Vu la procédure suivante :
Procédure contentieuse antérieure
Mme C... B... a demandé au tribunal administratif de Clermont-Ferrand d'annuler la décision du 28 septembre 2016 par laquelle le directeur général du centre hospitalier universitaire (CHU) de Clermont-Ferrand a refusé de reporter sur l'année en cours les droits à congés payés qu'elle avait acquis au titre de l'année 2009.

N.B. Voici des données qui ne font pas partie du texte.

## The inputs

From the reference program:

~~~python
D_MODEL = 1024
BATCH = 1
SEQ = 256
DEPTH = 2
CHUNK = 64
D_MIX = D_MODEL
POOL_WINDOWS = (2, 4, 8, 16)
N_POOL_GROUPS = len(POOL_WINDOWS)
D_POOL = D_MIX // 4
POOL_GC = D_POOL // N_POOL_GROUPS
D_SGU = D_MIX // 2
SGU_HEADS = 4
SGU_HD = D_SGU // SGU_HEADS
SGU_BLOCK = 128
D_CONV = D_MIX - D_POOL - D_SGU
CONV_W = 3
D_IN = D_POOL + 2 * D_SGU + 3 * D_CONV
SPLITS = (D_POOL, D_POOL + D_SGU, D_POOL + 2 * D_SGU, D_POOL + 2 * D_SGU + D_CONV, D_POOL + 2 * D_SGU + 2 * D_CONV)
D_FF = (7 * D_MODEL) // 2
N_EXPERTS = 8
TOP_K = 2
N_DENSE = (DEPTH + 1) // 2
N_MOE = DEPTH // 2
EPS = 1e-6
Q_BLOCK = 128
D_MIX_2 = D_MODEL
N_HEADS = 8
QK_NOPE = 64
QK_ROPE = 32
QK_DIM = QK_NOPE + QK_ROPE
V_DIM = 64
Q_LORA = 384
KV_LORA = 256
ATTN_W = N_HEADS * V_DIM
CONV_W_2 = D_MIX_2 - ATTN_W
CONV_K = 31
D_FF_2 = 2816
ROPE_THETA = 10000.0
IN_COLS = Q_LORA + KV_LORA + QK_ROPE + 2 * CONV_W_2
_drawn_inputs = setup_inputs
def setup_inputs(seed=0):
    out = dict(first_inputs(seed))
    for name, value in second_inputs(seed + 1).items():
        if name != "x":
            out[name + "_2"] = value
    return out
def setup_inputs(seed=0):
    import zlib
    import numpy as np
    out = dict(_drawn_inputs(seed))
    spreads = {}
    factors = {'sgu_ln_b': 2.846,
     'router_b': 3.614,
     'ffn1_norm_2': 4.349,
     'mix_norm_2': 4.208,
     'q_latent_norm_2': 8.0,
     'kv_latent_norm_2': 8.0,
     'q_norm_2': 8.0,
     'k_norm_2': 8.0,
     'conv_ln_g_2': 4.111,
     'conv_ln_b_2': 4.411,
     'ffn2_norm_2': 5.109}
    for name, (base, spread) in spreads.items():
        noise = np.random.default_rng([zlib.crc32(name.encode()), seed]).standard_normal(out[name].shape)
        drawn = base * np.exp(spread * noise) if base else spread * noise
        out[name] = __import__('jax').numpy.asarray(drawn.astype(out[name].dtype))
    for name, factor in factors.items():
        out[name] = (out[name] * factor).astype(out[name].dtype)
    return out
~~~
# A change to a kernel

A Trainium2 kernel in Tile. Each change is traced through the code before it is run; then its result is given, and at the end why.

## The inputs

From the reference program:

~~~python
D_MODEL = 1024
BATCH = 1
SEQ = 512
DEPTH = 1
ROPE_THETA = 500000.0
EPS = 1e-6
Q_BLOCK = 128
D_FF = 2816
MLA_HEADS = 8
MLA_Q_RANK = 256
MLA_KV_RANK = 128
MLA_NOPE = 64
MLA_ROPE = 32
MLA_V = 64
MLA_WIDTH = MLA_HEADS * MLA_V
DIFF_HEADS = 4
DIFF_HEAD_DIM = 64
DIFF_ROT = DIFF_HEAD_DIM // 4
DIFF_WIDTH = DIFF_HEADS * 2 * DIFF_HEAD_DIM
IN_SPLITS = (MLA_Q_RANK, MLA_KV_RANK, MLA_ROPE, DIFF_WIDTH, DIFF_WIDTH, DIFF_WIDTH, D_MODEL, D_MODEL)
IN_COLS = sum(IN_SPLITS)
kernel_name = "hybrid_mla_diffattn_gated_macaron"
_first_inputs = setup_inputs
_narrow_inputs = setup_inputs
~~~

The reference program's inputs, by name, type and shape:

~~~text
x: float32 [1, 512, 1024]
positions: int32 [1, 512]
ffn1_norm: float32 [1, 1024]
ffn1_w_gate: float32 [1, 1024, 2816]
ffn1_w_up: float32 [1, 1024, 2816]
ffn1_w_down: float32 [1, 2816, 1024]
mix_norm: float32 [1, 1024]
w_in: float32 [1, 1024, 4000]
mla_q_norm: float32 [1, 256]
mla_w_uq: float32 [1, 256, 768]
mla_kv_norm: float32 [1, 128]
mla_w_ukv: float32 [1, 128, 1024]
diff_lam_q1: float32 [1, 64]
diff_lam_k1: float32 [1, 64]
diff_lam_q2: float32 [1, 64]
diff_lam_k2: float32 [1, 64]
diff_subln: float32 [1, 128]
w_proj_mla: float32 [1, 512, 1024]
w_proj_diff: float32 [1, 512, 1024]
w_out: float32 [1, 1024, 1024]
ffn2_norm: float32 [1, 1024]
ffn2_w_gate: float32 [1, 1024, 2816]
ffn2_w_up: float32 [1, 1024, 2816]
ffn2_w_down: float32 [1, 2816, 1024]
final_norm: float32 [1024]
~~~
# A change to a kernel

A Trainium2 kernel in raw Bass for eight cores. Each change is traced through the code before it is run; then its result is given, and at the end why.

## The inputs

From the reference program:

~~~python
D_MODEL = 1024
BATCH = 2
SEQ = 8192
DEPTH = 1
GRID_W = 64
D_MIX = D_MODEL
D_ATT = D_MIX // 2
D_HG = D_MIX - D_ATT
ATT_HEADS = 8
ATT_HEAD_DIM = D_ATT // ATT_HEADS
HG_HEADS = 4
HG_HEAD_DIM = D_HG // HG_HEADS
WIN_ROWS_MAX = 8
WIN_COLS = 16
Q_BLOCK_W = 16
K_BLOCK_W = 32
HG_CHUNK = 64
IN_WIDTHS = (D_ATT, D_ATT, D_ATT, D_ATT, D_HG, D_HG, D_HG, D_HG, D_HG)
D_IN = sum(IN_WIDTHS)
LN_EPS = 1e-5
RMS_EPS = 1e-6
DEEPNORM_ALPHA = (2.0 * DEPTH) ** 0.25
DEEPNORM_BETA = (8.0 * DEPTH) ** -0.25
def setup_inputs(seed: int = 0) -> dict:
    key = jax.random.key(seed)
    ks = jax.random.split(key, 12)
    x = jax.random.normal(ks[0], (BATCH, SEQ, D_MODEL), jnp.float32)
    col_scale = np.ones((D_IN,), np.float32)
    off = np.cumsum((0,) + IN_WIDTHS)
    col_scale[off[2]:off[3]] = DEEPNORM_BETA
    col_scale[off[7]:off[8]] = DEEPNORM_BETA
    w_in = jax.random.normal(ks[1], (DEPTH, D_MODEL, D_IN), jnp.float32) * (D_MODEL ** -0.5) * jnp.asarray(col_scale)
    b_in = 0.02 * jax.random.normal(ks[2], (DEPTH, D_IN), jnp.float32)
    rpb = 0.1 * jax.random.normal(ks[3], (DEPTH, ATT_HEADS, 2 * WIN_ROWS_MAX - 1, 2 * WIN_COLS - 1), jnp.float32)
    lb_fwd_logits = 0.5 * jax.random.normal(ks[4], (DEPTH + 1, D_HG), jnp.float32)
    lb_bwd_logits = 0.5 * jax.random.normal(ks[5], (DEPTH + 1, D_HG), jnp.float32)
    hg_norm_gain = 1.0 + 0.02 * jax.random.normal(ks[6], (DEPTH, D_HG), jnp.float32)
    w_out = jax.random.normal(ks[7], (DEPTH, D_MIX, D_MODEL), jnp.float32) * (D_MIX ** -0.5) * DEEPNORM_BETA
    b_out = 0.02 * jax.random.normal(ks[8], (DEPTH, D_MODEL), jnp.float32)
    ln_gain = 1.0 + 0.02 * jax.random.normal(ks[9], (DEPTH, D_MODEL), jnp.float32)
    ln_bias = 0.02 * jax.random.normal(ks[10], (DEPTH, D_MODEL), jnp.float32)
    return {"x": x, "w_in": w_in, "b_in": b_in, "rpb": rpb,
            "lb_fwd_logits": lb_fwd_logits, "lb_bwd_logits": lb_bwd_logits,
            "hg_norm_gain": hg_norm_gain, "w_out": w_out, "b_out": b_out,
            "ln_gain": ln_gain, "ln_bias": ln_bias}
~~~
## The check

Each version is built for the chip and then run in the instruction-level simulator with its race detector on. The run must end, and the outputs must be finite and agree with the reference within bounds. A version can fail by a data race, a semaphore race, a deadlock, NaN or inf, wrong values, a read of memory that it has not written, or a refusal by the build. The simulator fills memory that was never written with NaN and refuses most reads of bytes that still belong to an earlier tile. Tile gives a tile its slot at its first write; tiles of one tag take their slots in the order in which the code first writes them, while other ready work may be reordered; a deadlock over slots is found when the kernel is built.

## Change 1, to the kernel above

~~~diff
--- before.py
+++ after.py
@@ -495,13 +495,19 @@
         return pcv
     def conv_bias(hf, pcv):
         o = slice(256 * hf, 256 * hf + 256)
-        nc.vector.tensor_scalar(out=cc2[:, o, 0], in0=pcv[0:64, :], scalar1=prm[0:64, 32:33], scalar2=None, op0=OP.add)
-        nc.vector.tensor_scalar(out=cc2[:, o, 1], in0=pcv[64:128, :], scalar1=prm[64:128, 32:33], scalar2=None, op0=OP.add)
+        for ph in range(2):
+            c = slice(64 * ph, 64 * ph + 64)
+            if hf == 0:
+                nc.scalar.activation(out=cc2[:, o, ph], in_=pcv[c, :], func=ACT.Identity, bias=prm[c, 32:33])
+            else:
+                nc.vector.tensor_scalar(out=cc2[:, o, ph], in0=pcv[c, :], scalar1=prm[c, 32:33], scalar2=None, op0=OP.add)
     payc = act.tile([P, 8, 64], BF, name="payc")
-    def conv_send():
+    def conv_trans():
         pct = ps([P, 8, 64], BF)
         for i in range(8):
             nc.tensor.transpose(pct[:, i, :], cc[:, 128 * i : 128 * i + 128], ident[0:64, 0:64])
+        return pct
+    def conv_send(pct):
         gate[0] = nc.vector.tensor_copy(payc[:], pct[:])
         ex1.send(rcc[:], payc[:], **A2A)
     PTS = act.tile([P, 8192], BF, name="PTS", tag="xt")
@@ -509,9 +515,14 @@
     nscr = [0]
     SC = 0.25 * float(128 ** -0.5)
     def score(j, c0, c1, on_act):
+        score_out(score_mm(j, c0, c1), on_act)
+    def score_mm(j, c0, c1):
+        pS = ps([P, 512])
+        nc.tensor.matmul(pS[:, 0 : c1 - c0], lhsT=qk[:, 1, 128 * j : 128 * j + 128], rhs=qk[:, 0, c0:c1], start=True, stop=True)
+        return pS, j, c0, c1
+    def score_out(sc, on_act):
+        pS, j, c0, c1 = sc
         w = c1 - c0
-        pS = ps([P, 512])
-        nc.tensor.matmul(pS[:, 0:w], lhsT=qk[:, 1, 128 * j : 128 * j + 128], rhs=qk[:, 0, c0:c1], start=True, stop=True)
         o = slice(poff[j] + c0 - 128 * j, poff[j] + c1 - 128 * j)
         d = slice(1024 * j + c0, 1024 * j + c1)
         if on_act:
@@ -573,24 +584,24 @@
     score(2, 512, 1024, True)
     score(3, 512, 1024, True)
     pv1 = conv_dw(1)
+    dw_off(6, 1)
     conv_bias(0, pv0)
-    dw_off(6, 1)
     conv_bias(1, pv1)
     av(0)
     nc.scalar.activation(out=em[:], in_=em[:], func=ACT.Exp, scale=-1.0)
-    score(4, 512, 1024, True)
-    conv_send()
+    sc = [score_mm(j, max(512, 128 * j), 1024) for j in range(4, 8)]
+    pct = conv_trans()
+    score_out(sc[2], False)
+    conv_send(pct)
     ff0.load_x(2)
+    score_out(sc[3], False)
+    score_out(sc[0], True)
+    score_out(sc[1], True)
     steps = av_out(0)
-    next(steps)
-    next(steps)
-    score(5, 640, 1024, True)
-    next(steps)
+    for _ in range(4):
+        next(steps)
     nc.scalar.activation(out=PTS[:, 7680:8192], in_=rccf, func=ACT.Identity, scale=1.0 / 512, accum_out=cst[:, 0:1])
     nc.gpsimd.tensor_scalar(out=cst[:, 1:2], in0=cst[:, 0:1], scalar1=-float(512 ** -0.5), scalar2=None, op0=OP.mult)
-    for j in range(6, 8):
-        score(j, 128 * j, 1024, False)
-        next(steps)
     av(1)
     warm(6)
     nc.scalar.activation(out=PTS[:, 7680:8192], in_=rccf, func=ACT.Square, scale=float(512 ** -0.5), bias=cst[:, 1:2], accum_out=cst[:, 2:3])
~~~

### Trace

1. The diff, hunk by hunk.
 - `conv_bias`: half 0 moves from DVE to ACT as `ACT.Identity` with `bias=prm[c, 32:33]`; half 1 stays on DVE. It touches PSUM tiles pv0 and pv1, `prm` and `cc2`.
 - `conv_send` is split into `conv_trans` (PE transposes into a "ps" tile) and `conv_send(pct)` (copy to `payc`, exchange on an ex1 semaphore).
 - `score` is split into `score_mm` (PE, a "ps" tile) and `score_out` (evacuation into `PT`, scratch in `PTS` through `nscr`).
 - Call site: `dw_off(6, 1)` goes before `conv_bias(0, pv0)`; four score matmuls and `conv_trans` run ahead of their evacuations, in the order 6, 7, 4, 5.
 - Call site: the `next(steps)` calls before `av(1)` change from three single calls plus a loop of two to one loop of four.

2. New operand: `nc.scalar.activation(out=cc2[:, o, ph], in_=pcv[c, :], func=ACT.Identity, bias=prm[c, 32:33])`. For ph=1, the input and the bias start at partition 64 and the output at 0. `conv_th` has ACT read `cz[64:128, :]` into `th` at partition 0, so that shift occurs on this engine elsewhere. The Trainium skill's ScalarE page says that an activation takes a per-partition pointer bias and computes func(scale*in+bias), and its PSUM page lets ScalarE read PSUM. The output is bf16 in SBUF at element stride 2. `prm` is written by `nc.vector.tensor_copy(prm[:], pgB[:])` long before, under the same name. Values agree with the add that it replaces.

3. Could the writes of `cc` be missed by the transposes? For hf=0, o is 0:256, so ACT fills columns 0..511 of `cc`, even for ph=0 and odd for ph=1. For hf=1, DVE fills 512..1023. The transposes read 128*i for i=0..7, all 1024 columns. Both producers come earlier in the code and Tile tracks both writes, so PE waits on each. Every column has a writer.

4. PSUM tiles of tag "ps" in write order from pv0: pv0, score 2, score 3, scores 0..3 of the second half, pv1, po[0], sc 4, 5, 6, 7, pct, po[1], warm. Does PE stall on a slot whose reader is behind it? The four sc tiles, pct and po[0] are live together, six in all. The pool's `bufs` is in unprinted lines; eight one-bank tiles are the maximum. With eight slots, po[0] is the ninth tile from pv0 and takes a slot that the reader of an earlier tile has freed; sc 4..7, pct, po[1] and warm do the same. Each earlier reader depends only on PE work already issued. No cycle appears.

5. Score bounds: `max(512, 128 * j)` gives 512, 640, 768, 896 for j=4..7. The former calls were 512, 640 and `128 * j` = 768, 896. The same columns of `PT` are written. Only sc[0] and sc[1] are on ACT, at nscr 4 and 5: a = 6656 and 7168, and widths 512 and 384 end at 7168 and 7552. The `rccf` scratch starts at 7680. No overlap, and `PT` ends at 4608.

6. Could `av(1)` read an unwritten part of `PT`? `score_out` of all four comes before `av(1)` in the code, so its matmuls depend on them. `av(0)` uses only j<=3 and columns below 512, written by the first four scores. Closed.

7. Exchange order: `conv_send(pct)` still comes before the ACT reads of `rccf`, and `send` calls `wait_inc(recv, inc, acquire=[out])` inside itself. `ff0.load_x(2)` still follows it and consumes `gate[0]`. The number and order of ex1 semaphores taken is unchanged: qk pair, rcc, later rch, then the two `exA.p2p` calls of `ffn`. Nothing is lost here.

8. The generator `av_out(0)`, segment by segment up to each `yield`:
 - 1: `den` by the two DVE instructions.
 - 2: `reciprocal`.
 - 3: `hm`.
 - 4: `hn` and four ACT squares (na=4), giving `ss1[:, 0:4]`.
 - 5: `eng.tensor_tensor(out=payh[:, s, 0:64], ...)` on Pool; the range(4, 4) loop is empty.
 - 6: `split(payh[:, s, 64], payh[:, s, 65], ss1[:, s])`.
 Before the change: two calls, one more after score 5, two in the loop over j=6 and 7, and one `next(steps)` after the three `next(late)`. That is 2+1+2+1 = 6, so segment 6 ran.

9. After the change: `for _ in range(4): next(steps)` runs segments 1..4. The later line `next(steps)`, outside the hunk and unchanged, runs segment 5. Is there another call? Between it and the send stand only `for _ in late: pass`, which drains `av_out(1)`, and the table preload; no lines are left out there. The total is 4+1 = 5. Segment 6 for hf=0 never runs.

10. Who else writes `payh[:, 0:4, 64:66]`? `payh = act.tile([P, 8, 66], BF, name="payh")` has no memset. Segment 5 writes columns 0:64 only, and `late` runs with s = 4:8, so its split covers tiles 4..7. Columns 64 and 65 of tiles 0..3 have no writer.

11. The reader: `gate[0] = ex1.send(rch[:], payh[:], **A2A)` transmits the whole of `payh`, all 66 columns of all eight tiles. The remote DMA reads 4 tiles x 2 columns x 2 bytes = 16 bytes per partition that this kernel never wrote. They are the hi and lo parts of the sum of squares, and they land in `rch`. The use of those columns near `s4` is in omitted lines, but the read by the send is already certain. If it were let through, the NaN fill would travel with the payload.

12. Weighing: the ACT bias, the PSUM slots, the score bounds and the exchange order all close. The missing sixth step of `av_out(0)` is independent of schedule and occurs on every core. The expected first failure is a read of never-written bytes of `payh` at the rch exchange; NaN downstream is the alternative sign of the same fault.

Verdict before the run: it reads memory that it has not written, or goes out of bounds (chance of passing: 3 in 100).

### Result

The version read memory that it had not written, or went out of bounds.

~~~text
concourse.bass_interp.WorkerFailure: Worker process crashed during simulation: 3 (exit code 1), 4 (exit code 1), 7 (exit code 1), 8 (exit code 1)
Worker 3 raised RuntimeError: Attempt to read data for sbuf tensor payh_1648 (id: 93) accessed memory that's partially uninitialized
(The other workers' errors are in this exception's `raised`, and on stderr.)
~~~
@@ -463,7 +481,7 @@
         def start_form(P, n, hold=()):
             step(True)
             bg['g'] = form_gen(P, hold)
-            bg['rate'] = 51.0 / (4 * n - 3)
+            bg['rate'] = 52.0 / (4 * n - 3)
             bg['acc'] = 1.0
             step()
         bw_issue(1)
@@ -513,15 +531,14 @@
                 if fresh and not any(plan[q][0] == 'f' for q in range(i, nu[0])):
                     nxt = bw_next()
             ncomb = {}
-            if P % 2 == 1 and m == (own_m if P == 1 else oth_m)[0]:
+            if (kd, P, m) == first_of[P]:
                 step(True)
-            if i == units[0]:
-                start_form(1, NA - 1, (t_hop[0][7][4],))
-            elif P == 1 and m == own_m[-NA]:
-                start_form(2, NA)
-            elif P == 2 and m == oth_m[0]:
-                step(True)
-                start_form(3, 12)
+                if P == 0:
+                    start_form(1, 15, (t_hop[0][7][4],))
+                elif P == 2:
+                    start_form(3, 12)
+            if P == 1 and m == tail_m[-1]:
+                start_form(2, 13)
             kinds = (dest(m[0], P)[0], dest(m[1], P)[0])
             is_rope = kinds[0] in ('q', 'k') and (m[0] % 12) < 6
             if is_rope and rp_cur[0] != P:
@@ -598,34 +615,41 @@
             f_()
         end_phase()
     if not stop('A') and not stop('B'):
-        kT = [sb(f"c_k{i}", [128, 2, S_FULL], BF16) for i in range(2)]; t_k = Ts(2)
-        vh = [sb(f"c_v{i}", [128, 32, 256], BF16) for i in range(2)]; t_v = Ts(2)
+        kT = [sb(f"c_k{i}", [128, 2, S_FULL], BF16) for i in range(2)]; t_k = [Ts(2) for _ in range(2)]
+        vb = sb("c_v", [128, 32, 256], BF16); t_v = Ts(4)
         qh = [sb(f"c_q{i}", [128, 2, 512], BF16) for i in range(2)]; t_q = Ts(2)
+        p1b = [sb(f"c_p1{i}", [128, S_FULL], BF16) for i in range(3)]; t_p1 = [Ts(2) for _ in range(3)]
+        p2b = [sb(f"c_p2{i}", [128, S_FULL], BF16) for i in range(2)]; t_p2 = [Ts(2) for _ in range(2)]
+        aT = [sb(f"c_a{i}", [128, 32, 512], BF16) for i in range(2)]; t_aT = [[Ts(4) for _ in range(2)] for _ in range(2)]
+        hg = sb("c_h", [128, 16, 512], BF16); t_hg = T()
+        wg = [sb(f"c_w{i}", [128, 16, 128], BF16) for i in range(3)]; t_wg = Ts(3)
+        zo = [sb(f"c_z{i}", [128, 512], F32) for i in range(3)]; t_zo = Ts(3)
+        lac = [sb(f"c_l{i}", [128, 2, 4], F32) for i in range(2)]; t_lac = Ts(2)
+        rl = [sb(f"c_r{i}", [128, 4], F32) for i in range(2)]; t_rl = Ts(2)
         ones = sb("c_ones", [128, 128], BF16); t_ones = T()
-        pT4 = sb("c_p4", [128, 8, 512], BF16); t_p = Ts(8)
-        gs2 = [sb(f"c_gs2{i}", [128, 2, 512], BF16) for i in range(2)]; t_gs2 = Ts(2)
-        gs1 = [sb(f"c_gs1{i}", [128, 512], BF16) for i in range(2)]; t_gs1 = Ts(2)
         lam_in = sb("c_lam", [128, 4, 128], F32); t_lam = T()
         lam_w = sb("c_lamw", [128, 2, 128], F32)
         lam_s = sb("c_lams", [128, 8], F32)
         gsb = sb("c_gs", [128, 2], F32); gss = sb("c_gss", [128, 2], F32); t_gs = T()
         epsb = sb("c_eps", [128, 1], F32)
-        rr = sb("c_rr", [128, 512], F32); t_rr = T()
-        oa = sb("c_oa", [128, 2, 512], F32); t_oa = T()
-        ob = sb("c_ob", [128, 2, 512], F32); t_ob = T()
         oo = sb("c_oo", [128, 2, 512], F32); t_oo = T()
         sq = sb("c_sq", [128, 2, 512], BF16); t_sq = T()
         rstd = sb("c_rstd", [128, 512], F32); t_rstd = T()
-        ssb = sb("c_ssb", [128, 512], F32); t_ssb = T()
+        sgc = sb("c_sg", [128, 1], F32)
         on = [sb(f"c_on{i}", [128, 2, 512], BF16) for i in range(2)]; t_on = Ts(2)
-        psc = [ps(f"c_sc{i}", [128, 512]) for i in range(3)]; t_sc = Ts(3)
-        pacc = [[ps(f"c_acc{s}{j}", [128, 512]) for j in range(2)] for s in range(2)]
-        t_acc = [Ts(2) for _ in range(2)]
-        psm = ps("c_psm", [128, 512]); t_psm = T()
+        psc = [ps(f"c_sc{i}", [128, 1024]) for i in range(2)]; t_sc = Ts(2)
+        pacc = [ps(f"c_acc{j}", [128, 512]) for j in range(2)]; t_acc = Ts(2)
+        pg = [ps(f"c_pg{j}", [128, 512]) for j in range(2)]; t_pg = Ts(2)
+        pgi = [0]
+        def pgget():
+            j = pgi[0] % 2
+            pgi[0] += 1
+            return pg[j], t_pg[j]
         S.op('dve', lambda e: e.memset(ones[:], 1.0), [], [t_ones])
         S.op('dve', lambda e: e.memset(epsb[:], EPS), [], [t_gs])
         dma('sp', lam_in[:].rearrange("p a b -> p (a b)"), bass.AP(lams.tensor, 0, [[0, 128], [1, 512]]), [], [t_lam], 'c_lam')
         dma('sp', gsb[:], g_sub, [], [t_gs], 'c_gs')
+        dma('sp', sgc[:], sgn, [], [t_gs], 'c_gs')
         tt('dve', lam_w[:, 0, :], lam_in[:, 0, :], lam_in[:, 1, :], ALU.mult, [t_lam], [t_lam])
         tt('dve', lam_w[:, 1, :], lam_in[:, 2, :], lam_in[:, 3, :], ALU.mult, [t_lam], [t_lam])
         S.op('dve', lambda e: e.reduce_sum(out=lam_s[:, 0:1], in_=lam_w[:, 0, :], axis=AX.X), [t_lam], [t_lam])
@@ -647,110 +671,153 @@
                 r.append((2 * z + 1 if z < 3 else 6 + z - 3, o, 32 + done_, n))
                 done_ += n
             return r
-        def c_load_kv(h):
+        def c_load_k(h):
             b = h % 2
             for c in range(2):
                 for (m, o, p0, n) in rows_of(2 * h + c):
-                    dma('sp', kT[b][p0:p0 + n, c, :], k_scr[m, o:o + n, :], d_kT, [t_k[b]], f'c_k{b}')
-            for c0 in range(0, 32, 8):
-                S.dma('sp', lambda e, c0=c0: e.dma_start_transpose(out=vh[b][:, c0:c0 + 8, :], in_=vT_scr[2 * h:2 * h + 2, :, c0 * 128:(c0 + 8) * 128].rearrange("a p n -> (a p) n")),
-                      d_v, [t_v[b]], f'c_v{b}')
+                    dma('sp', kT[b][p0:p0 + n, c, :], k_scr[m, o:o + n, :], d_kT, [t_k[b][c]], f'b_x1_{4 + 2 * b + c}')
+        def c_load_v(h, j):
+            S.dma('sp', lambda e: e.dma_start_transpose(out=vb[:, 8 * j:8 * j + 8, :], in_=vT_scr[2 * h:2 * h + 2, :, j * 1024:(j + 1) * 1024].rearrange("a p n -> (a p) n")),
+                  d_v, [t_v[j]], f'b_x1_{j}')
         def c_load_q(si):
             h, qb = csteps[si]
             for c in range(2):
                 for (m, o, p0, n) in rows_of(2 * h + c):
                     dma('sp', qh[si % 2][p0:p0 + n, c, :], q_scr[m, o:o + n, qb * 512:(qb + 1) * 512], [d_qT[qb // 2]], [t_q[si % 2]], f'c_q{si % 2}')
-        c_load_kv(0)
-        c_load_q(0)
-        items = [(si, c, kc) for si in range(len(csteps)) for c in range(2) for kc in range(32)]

Par jugement n° 1601998 lu le 3 octobre 2018, le tribunal administratif de Clermont-Ferrand a fait droit à sa demande à fin d'annulation et a enjoint au directeur général de l'établissement de lui accorder le report des jours de congés acquis au titre de l'année 2009, compte tenu de la répartition de ce solde entre les jours rémunérés et les jours déposés sur son compte épargne temps (CET).
Procédure devant la cour
Par une requête enregistrée le 29 novembre 2018, le CHU de Clermont-Ferrand, représenté par Me A..., demande à la cour d'annuler ce jugement et de rejeter la demande de Mme B....
Il soutient que :
- le jugement est irrégulier dès lors que le tribunal a omis de statuer sur l'alimentation du compte épargne temps ;
- la position statutaire de disponibilité d'office fait obstacle au report des congés annuels et ne génère pas des droits à congés ; la cour peut, le cas échéant, poser une question préjudicielle à la Cour de Justice de l'Union Européenne sur l'articulation avec le droit au report ;
- au-delà d'un délai de quinze mois, Mme B... était déchue de son droit à report de congés ;
- le jugement est irrégulier dès lors que le tribunal a omis de statuer sur le moyen en défense tiré de la tardiveté de la demande de report de congés de Mme B....
La requête a été communiquée à Mme B..., qui n'a produit aucune observation.
Par ordonnance du 10 février 2020, la clôture de l'instruction a été fixée au 3 avril 2020.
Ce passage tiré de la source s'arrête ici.